Gifford v. Goulding

27 Misc. 2d 912, 207 N.Y.S.2d 613, 127 U.S.P.Q. (BNA) 468, 1960 N.Y. Misc. LEXIS 2173
CourtNew York Supreme Court
DecidedNovember 22, 1960
StatusPublished

This text of 27 Misc. 2d 912 (Gifford v. Goulding) is published on Counsel Stack Legal Research, covering New York Supreme Court primary law. Counsel Stack provides free access to over 12 million legal documents including statutes, case law, regulations, and constitutions.

Bluebook
Gifford v. Goulding, 27 Misc. 2d 912, 207 N.Y.S.2d 613, 127 U.S.P.Q. (BNA) 468, 1960 N.Y. Misc. LEXIS 2173 (N.Y. Super. Ct. 1960).

Opinion

Samuel M. Gold, J.

The defendants move for dismissal of the entire complaint pursuant to section 241 of the Civil Practice Act, for relief with respect to the first and second causes of action pursuant to rules 106 (subd. 4), 103 and 90 of the Rules of Civil Practice, as to the third and fourth causes pursuant to rules 106 (subd. 4) and 103, and as to the fifth cause pursuant to rule 103.

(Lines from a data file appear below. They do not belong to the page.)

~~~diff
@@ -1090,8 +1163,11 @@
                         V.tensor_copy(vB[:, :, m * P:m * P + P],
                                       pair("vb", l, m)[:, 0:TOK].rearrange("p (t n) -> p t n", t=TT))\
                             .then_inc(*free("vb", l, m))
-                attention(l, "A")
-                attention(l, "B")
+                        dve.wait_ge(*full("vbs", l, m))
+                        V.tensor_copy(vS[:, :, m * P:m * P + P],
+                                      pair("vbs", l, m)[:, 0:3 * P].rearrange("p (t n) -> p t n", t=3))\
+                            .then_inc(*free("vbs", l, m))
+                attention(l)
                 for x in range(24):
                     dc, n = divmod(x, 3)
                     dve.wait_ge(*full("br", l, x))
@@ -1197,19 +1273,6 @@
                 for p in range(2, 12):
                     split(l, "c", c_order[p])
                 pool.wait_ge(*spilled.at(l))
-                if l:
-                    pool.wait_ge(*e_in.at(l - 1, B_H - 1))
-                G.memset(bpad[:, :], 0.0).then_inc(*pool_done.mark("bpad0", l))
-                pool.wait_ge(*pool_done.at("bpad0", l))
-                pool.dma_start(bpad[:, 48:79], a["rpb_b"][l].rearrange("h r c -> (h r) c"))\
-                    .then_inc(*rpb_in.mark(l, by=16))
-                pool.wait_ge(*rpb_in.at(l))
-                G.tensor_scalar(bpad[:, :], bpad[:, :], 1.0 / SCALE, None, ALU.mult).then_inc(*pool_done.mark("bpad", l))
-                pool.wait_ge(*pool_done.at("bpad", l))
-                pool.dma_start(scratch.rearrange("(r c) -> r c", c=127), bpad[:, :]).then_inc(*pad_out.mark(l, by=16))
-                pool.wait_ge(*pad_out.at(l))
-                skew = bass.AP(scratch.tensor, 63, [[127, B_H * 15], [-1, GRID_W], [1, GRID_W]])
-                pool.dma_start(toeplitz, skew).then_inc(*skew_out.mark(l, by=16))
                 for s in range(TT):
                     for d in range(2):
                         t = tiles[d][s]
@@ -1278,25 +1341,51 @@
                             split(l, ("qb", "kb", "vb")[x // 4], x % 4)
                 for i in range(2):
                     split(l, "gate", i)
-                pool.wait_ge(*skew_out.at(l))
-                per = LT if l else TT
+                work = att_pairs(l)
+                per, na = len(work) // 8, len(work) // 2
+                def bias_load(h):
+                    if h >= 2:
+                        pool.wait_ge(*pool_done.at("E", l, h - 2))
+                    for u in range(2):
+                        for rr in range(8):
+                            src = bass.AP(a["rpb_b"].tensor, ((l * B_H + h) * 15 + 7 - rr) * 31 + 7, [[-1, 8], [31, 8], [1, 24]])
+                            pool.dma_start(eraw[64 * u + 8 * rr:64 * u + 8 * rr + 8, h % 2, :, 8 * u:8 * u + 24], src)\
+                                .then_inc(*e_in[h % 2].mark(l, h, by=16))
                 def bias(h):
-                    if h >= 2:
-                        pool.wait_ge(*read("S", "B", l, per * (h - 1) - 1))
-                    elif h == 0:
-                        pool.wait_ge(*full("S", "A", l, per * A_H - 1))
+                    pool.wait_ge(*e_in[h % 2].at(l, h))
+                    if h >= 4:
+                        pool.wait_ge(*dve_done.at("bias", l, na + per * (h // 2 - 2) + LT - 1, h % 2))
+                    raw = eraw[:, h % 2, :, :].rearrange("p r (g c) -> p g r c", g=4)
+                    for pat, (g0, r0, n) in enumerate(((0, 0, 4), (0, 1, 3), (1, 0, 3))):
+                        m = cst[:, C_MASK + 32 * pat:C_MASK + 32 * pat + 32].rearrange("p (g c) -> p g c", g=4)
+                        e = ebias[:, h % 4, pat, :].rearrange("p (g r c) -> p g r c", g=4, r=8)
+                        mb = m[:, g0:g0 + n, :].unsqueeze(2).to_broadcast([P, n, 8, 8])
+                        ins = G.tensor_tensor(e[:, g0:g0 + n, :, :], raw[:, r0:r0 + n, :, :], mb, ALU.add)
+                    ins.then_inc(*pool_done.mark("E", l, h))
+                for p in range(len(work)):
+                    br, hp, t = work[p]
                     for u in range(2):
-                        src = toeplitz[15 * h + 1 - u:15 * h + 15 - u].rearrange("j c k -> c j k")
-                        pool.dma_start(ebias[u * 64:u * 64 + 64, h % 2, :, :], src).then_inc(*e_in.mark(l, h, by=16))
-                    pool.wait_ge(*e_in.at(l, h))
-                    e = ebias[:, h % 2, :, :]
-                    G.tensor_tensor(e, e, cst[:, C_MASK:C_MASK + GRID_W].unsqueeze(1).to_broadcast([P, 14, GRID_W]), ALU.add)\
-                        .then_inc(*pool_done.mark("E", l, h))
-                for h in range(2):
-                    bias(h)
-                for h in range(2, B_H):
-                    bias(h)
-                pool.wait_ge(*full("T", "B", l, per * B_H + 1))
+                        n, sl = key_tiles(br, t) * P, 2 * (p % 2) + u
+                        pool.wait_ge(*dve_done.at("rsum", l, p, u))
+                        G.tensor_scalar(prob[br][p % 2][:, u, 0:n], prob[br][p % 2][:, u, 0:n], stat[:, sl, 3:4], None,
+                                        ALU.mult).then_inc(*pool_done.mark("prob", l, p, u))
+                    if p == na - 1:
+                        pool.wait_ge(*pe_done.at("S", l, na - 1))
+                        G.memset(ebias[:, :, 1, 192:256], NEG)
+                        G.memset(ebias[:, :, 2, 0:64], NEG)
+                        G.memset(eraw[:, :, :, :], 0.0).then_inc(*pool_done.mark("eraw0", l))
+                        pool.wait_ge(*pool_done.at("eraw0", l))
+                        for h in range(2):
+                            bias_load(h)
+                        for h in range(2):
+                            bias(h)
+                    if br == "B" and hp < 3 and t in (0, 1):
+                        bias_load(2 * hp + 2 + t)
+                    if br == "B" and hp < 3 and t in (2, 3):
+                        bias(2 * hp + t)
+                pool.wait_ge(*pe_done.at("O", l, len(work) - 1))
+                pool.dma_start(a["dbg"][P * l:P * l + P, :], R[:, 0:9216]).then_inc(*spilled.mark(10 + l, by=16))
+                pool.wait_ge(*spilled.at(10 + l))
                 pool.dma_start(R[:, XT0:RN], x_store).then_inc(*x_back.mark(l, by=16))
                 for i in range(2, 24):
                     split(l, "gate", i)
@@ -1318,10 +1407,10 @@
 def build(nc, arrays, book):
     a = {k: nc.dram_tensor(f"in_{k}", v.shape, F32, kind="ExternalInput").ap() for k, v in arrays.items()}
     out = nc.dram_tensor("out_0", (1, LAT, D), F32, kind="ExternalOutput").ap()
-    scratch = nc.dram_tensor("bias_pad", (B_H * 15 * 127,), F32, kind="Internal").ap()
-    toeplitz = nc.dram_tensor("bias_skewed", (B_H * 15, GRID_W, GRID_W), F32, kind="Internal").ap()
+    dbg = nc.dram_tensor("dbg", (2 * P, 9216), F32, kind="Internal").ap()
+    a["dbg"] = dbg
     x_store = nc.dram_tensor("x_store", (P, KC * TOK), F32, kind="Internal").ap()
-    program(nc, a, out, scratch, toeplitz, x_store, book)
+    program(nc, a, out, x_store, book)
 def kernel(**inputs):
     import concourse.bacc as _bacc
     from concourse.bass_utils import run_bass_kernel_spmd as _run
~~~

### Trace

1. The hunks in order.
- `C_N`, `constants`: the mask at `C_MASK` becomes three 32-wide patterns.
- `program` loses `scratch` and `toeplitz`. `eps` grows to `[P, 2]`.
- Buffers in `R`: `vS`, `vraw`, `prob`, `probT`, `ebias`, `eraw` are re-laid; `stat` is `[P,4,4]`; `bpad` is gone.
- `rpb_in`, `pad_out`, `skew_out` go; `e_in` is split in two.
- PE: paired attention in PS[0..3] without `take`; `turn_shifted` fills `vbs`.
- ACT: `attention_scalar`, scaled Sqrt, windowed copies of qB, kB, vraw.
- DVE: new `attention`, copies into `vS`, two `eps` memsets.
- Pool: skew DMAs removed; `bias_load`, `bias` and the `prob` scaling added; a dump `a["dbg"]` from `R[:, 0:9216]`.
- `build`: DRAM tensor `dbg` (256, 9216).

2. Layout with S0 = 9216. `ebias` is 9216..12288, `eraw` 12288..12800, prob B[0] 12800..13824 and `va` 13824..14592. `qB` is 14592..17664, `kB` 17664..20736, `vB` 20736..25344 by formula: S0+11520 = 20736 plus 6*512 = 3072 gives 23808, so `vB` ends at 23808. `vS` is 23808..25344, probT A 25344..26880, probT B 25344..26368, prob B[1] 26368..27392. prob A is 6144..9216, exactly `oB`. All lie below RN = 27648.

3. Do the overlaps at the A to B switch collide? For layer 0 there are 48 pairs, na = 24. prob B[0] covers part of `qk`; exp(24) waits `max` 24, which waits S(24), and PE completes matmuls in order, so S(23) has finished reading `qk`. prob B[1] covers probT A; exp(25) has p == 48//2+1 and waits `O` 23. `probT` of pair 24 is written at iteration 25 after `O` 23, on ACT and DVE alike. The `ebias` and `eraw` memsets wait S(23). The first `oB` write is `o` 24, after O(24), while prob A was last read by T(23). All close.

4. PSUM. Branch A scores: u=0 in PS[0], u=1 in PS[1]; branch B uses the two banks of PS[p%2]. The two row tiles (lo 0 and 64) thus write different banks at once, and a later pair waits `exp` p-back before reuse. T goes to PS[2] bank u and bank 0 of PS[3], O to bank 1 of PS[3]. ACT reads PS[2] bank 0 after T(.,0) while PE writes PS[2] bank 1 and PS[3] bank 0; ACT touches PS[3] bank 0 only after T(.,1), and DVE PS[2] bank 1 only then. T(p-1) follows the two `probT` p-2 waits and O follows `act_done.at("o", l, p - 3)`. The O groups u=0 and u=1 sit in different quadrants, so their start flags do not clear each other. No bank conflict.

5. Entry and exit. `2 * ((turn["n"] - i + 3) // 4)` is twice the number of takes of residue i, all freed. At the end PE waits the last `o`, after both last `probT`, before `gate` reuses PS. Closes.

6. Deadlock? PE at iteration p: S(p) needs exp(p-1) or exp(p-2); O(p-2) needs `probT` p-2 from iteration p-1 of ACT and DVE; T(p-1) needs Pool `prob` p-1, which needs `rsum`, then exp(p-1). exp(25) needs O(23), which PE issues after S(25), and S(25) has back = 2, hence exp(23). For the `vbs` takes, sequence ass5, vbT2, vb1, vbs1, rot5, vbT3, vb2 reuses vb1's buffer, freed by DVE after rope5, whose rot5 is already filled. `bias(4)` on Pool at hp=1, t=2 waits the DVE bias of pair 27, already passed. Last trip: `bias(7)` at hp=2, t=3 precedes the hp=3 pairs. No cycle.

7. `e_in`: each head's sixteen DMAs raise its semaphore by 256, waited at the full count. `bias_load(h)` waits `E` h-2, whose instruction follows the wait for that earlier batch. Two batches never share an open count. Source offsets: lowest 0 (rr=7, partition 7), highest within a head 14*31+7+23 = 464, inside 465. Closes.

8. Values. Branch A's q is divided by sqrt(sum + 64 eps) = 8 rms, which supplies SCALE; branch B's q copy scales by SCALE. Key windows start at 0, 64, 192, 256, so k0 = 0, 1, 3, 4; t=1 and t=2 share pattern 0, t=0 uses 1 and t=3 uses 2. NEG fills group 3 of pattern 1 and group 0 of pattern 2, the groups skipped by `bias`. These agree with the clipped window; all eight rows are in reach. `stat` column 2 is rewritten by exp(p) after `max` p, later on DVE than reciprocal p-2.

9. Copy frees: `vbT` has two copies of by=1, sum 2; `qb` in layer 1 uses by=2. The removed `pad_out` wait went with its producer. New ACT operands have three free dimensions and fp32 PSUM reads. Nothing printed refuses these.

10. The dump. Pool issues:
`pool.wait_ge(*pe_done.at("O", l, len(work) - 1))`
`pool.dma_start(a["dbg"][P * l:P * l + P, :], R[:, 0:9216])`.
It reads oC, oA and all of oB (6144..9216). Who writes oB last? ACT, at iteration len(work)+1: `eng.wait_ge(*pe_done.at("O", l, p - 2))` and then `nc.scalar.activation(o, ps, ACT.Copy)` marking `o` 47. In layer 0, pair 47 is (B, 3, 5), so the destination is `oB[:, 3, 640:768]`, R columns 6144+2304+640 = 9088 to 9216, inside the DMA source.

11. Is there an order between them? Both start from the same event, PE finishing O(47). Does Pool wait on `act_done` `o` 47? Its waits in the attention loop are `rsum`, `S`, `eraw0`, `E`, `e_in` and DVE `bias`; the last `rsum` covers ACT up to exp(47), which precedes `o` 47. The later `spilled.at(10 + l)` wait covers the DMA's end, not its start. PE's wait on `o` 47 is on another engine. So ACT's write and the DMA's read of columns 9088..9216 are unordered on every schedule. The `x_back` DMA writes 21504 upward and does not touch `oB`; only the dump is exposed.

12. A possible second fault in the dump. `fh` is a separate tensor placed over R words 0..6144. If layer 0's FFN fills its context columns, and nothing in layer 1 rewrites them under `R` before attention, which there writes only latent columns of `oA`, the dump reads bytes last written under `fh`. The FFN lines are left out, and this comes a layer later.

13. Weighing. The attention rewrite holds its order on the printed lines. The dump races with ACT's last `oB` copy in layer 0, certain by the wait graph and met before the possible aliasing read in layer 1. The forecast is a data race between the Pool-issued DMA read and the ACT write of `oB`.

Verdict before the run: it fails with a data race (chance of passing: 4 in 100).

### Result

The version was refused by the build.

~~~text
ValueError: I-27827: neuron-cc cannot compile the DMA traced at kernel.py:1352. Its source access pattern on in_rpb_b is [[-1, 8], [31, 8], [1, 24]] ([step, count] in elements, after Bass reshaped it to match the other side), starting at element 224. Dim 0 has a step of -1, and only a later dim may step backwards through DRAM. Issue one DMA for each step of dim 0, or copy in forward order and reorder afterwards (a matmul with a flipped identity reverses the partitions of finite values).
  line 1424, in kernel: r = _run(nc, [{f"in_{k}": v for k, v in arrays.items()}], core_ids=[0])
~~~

In the first cause of actibn it is alleged that the plaintiff Gifford, a creator, director and producer of animated motion pictures, became associated with and was in charge of a division of a corporation in which the defendants Goulding, Elliott and Graham were the interested parties and whose business was the producing of animated motion pictures under the name ‘1 Gifford Animation ”, The business was thereafter transferred to a corporation organized for that purpose with the name Gifford Animation, Inc., upon the conditions, among others, that it would adopt and use its name and the name of Gifford to capitalize upon and to benefit from the prestige and good will attached to plaintiff’s name, that Gifford would be the president and director in full charge of the corporation so long as he continued as a stockholder, that the defendants Goulding, Elliott and Graham would cause all production work thereafter required by them to be performed by the corporation. Thereafter plaintiff Kim, also a creator, director and producer of animated motion pictures, was engaged by the corporation as a film director and later was [914]*914brought into Gifford Animation, Inc., as a stockholder, director and vice-president in charge of the corporation along with Gifford and the corporation name was then changed to Gifford-Kim Productions, Inc., the defendant.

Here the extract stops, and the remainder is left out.